Berufsbild: Was ein Integrationscoach macht

Integrationscoaches arbeiten in vielen Bereichen der Bildungs- und Sozialarbeit – an Schulen und anderen Bildungseinrichtungen, bei Behörden, in Sozialberatungsstellen, kulturellen Einrichtungen oder Unterkünften für Geflüchtete. Im Mittelpunkt steht die Vermittlung passender Arbeit unter Berücksichtigung kultureller Unterschiede und der rechtlichen Rahmenbedingungen. Die Coaches ermitteln die Stärken und Interessen der Ratsuchenden und suchen gemeinsam mit ihnen geeignete Einsatzstellen.

Integrationscoach ist keine staatlich geschützte Berufsbezeichnung. Es handelt sich um eine Weiterbildung ohne einheitliche gesetzliche Regelung; die Zertifikate stellen die jeweiligen Bildungsanbieter aus. Wer den Beruf ausüben möchte, sollte daher genau auf Inhalte, Umfang und Aussagekraft des jeweiligen Kurses achten.

Weiterbildung zum Integrationscoach

Die Weiterbildung wird in verschiedenen Formen angeboten. Je nach Anbieter dauert sie wenige Tage oder mehrere Monate und findet in Präsenz, online oder als Mischung aus beidem (hybrides Lernen) statt.

Schaubild: Integrationscoach

Voraussetzungen und Ablauf

Die Zugangsvoraussetzungen unterscheiden sich je nach Anbieter. Manche Kurse stehen allen Interessierten offen, andere setzen eine abgeschlossene Erstausbildung und mehrjährige Berufserfahrung in Bildung, Sozialberatung oder kultureller Bildung voraus. Häufig empfohlen wird ein pädagogischer, sozialwissenschaftlicher oder juristischer Hintergrund.

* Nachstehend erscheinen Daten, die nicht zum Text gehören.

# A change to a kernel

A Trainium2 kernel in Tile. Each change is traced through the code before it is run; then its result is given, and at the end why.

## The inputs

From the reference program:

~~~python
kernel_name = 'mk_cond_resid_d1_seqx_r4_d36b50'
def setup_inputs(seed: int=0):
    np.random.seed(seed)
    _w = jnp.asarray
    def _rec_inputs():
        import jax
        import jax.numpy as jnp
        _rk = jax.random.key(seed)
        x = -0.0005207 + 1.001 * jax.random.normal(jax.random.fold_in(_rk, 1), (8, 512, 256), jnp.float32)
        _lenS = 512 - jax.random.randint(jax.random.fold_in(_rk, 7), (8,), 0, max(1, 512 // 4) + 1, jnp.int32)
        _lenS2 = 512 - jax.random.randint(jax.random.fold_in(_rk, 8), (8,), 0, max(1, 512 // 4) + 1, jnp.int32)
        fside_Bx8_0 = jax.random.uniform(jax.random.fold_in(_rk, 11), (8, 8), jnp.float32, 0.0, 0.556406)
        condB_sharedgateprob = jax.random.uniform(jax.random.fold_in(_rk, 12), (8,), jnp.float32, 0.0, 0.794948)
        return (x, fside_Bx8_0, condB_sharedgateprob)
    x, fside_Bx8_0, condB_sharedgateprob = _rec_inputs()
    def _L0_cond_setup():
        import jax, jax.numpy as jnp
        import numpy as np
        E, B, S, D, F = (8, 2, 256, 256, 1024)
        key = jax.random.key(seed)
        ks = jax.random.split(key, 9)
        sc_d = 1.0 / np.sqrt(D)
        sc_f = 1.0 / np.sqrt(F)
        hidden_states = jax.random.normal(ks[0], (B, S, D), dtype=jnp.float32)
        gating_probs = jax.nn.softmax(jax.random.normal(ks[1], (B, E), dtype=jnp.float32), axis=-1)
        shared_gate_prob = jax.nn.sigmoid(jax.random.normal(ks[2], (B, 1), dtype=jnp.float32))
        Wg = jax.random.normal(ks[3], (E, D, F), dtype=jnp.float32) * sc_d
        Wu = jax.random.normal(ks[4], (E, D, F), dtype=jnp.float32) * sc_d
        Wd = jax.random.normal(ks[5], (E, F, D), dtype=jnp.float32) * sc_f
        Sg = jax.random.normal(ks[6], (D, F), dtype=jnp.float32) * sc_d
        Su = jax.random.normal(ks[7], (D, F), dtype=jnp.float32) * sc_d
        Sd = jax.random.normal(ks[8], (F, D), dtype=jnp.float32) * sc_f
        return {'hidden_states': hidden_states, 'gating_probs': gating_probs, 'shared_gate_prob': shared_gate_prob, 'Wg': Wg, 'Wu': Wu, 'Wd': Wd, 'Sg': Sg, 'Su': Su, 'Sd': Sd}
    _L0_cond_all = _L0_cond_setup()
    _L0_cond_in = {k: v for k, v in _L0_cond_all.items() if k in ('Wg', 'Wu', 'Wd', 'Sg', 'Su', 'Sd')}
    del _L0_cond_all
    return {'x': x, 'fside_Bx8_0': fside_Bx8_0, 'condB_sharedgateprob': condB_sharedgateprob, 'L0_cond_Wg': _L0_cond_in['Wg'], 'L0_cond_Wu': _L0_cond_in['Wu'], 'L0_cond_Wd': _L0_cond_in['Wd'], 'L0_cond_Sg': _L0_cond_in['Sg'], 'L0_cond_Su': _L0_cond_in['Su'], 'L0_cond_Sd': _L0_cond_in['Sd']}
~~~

In mehreren Abschnitten erwerben die Teilnehmenden die nötigen Kompetenzen.

Typische Inhalte sind:

  • die rechtlichen Rahmenbedingungen für den Zugang zum Arbeitsmarkt für zugewanderte Menschen und die daran geknüpften aufenthaltsrechtlichen Bedingungen;
  • die Anerkennung im Ausland erworbener Abschlüsse und Kenntnisse. Häufig geht es um Qualifikationen aus Ländern außerhalb der EU. Behandelt werden der Ablauf des Anerkennungsverfahrens, die damit verbundenen Kosten und mögliche Wege der Kostenübernahme;
  • die Erarbeitung eines Kompetenzprofils bei beruflicher Neuorientierung samt Methoden und Verfahren für die Arbeit mit den Ratsuchenden;
  • der Umgang mit besonderen Belastungen, etwa traumatischen Erfahrungen aus dem Herkunftsland. Die Teilnehmenden lernen pädagogische Grundlagen und erfahren, an welche Stellen sie bei Bedarf weitervermitteln können;
  • interkulturelle Kompetenzen sowie der Umgang mit besonderen Einschränkungen, die für die Ausübung des Berufs zentral sind.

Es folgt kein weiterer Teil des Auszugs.